Manjusha (Manju) P. Kulkarni

2025 Great Immigrants

Manjusha (Manju) P. Kulkarni

Executive Director, AAPI Equity Alliance

Born in India

Manjusha (Manju) P. Kulkarni was born in India and immigrated to Alabama with her parents, both physicians. When Kulkarni was a teen, she witnessed her mother file and win a class-action lawsuit after being denied a role at a Birmingham hospital because of her immigration status. That, along with Kulkarni’s own experience as one of the only Asian American students at her school, helped inspire her lifelong activism.

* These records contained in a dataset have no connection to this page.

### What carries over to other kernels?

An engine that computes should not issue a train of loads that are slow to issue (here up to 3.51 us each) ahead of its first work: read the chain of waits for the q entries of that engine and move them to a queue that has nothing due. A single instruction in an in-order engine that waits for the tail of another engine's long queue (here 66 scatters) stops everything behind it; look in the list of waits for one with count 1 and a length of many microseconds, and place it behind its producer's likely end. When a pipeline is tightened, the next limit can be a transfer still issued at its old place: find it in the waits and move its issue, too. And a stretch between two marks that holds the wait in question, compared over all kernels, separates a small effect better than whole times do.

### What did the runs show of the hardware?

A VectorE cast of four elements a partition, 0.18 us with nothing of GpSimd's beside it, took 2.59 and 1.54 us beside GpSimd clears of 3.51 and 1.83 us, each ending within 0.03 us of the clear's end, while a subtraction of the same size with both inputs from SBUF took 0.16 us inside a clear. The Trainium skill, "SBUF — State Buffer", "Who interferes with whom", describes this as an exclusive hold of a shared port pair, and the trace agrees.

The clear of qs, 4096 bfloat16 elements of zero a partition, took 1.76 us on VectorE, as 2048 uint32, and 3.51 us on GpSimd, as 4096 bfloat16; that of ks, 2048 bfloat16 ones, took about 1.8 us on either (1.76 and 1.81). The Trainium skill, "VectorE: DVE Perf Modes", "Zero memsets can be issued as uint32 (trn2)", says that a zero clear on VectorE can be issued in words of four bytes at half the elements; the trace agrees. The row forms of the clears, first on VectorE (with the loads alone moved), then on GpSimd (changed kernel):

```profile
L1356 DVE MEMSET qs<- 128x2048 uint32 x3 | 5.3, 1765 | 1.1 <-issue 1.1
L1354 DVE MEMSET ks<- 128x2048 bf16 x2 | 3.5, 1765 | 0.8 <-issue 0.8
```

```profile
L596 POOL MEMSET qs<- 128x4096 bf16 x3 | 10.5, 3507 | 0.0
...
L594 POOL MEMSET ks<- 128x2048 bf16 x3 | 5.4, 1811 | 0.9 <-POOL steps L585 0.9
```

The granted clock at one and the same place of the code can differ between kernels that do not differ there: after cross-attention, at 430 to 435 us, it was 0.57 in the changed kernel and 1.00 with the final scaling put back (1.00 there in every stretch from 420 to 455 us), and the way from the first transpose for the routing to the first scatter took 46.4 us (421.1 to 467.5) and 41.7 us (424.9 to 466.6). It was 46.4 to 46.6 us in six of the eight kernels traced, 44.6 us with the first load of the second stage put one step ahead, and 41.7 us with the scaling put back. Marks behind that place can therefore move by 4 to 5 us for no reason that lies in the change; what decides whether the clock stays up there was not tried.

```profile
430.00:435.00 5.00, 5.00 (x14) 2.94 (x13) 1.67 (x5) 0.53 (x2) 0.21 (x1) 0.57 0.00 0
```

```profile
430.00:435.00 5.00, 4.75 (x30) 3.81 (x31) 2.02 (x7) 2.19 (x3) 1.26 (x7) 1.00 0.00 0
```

Kulkarni earned a bachelor’s degree in political science from Duke University and a JD from Boston University School of Law. She worked at the Southern Poverty Law Center and clerked at the American Civil Liberties Union and the Mexican American Legal Defense and Educational Fund. “When we as a nation exclude, incarcerate, and investigate individuals because of their race, religion, and national origin, we betray our values, and we cause real harm to our citizens,” she said in her TEDx Talk, “From Hate to Healing.”

In 2017, after leading the South Asian Network, a Southern California organization dedicated to the safety and well-being of persons of South Asian origin, Kulkarni was made executive director of AAPI Equity Alliance, a coalition of community-based organizations representing the 1.6 million Asian Americans and Pacific Islanders (AAPI) in Los Angeles County. In 2020 she cofounded Stop AAPI Hate, a national coalition tracking and fighting racial injustice against AAPI people. Kulkarni was named one of Time magazine’s 100 most influential people for her work alerting the public to the realities of anti-Asian racism.